§ **WHAT IS NEEDED**: Could you copy each line of the entries that contains "PEld"?

§ **RECORDS SUPPLIED**:
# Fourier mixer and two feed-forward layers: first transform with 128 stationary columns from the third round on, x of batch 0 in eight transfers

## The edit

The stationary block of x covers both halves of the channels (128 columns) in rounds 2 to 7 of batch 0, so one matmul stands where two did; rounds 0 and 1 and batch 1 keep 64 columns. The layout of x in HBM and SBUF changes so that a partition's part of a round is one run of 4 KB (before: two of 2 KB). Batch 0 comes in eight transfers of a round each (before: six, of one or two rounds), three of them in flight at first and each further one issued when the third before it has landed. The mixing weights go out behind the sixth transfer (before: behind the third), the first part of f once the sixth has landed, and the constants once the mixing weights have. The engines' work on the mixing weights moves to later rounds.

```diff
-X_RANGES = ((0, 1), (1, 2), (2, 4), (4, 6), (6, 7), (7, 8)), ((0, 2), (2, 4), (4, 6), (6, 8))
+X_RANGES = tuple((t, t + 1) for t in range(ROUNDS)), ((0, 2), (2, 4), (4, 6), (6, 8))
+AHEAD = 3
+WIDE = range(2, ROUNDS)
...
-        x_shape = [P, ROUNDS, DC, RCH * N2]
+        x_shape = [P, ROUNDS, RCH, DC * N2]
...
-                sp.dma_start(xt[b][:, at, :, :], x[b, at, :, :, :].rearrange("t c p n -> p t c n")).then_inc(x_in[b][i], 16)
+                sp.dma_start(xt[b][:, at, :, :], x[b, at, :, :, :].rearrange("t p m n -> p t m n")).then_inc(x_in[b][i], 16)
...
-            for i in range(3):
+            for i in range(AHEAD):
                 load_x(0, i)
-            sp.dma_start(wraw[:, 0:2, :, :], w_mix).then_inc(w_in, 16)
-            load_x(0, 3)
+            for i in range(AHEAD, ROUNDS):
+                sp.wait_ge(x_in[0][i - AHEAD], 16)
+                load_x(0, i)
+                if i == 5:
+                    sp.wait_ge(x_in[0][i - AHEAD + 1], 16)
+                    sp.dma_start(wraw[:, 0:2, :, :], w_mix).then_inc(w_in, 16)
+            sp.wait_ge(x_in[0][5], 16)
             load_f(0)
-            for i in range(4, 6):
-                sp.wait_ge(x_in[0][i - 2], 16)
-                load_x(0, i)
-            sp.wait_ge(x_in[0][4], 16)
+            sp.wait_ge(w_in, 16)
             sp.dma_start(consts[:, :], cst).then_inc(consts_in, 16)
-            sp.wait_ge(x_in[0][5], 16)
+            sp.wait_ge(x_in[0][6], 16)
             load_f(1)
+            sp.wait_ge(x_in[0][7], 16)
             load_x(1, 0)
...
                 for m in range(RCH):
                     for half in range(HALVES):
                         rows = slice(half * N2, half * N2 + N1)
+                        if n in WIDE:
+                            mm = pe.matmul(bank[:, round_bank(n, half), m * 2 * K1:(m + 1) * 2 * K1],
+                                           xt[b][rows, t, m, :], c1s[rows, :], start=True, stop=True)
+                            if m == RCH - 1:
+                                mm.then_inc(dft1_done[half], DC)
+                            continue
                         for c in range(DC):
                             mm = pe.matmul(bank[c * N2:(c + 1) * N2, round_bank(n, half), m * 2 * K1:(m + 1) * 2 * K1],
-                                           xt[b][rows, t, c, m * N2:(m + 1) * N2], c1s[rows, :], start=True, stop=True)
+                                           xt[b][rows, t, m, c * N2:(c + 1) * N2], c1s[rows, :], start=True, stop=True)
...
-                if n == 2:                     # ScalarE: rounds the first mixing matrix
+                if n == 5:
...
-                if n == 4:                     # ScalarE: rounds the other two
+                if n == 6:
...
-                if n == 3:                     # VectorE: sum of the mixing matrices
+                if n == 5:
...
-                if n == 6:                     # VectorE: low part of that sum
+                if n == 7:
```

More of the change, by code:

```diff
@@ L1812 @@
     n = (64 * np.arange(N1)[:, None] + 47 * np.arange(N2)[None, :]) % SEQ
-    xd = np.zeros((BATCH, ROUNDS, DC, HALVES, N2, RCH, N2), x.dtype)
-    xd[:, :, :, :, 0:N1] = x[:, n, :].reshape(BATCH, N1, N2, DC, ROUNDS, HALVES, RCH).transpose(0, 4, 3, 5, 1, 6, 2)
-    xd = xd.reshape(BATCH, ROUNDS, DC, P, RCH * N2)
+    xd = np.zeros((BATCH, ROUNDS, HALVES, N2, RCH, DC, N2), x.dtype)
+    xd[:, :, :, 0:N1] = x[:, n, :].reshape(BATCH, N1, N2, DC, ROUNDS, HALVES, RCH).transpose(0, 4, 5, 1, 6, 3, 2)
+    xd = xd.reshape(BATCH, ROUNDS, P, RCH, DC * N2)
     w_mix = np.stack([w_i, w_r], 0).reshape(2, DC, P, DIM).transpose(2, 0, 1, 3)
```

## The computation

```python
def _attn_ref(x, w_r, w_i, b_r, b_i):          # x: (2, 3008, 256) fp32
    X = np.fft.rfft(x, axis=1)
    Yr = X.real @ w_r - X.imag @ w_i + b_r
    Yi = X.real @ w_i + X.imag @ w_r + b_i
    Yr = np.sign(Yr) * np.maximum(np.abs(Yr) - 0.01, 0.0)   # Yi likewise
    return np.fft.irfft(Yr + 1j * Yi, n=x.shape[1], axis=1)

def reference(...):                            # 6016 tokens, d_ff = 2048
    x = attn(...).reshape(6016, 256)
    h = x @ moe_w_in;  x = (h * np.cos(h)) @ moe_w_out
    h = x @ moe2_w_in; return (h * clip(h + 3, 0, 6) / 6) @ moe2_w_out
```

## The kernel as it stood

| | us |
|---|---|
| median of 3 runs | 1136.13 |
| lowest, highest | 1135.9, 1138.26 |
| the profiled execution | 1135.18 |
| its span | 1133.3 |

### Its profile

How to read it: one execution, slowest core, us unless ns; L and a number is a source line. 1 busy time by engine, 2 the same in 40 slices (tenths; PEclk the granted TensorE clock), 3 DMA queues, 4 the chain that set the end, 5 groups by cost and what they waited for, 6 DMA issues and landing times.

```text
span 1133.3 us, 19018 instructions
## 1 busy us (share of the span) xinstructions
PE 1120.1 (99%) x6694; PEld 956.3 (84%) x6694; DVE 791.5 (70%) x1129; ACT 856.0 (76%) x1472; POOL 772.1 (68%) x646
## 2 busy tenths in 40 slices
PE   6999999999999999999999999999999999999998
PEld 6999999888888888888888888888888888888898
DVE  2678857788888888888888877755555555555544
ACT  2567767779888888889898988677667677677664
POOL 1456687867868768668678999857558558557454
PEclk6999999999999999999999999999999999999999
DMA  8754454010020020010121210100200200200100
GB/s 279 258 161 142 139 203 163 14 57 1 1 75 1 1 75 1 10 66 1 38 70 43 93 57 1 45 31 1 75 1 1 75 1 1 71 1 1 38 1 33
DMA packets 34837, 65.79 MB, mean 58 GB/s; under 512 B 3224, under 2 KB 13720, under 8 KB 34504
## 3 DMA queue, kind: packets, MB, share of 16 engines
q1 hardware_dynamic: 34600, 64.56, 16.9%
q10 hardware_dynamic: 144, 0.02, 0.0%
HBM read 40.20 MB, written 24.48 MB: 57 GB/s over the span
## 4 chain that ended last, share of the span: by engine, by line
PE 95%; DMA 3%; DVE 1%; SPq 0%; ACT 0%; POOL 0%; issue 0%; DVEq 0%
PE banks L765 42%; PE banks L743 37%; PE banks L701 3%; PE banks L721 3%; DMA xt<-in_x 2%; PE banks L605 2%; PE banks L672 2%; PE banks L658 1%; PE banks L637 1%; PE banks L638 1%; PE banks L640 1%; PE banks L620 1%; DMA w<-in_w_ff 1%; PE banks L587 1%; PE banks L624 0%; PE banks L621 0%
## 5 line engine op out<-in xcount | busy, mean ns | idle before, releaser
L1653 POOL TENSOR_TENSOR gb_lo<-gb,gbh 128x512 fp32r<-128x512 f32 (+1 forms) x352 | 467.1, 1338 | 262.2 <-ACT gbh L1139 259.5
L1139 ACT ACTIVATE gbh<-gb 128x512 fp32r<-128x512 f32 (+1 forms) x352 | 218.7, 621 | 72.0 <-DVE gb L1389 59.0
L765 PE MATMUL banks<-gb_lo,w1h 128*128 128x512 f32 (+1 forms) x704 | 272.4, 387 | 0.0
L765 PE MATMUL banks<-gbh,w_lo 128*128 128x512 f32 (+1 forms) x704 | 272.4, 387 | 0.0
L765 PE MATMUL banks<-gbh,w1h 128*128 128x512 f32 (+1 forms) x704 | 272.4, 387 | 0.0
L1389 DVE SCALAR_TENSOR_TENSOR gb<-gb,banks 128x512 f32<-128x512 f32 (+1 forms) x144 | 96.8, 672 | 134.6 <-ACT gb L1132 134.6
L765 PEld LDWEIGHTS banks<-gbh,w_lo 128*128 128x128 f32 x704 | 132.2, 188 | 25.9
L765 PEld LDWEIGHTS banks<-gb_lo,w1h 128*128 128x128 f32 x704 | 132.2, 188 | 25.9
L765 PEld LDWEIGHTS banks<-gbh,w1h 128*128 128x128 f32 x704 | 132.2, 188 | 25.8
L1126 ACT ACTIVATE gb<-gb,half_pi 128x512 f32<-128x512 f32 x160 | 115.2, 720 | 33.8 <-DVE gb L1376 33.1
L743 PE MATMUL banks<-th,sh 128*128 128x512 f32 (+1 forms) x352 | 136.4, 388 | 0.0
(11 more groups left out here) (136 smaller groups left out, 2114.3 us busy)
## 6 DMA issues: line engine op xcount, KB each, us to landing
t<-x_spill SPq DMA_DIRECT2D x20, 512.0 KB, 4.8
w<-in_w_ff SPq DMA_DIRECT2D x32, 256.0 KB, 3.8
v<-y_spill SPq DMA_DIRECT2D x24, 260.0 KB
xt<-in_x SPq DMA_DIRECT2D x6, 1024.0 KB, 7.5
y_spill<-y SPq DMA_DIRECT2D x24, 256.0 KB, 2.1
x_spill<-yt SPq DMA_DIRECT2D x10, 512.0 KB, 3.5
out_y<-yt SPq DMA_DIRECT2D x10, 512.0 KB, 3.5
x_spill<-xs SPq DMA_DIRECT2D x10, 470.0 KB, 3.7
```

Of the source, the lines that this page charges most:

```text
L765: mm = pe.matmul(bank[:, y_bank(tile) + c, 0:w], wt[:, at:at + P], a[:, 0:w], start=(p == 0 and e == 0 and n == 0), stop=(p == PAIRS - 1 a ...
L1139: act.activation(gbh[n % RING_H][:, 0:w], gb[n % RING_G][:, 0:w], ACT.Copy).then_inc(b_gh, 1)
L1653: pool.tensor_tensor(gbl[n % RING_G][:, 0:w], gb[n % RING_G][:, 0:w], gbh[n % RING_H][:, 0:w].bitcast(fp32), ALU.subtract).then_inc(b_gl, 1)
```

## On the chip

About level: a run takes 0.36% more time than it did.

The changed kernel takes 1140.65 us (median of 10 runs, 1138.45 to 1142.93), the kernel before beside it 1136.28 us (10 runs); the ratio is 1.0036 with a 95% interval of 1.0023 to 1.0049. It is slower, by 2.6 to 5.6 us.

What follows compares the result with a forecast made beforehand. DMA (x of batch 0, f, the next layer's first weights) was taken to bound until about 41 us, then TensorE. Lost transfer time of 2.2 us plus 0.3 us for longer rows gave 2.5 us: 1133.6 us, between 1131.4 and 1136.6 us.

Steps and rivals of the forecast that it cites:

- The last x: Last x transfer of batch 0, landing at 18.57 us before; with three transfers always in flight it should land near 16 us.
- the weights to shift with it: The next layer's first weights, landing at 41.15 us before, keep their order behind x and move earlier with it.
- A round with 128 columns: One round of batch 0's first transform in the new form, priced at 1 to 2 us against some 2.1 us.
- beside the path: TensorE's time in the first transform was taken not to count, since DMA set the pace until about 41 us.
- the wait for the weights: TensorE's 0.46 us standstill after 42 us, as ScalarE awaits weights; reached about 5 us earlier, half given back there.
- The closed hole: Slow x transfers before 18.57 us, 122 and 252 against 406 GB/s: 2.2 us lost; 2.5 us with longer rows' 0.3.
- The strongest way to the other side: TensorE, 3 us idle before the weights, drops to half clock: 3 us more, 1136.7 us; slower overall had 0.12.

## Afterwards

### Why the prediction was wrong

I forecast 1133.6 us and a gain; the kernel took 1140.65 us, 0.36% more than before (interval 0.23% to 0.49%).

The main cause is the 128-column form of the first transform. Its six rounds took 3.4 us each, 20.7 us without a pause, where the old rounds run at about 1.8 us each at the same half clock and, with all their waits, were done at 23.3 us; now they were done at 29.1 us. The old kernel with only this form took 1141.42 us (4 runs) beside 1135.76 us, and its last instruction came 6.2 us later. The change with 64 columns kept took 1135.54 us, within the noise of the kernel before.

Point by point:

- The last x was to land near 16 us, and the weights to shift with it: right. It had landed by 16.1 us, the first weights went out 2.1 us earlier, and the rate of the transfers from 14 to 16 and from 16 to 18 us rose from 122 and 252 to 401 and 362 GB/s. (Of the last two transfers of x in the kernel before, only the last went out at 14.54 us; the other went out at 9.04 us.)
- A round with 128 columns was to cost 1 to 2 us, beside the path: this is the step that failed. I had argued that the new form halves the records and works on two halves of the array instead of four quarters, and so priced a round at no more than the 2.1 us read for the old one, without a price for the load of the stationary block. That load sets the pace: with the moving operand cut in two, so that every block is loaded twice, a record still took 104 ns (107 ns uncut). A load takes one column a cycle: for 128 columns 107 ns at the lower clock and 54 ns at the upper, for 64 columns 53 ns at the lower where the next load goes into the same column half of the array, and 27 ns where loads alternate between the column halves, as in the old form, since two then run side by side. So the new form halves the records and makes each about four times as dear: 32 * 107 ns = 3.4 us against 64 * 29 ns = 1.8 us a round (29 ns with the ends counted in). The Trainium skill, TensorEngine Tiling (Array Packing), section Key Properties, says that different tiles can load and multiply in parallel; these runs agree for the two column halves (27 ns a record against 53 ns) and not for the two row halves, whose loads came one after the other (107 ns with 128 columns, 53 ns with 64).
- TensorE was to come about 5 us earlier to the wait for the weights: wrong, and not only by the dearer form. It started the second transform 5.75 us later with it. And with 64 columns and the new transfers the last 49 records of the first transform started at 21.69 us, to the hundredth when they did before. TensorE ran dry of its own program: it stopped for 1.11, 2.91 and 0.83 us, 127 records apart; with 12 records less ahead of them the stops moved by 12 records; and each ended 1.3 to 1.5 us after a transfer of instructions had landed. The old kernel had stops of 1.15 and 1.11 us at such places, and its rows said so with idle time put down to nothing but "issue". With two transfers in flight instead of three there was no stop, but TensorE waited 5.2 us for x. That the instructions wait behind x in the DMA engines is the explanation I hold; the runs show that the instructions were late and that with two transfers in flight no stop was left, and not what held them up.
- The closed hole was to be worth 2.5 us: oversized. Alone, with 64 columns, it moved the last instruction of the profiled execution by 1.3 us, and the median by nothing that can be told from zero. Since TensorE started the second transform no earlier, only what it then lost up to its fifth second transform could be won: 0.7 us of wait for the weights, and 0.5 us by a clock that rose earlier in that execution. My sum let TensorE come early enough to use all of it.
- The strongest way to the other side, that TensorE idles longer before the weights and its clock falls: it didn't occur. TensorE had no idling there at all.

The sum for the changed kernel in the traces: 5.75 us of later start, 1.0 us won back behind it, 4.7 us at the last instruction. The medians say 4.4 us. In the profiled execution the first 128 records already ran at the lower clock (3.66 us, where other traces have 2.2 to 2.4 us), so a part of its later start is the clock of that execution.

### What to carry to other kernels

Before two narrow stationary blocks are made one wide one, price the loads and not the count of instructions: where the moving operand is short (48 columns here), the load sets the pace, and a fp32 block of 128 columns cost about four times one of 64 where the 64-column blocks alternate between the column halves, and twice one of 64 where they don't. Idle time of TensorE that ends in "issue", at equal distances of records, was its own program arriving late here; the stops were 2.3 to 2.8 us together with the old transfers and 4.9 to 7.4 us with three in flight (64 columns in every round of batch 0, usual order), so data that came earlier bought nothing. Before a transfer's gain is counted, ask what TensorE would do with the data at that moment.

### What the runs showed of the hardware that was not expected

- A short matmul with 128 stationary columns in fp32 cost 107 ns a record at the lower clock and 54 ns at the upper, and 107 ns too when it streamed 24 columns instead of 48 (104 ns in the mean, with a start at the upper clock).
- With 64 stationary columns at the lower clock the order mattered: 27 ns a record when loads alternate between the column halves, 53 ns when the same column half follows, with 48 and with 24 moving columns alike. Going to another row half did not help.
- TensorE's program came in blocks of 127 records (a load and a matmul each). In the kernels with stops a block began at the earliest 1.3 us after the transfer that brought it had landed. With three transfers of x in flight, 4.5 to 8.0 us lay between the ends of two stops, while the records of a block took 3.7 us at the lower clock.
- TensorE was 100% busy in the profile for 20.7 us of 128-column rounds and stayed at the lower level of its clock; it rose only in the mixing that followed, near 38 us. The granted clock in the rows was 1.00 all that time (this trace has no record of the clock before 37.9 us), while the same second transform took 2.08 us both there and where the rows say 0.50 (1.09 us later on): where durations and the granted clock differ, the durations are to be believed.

§ **ANSWER SPACE**:
PE 1120.1 (99%) x6694; PEld 956.3 (84%) x6694; DVE 791.5 (70%) x1129; ACT 856.0 (76%) x1472; POOL 772.1 (68%) x646
PEld 6999999888888888888888888888888888888898
L765 PEld LDWEIGHTS banks<-gbh,w_lo 128*128 128x128 f32 x704 | 132.2, 188 | 25.9
L765 PEld LDWEIGHTS banks<-gb_lo,w1h 128*128 128x128 f32 x704 | 132.2, 188 | 25.9
L765 PEld LDWEIGHTS banks<-gbh,w1h 128*128 128x128 f32 x704 | 132.2, 188 | 25.8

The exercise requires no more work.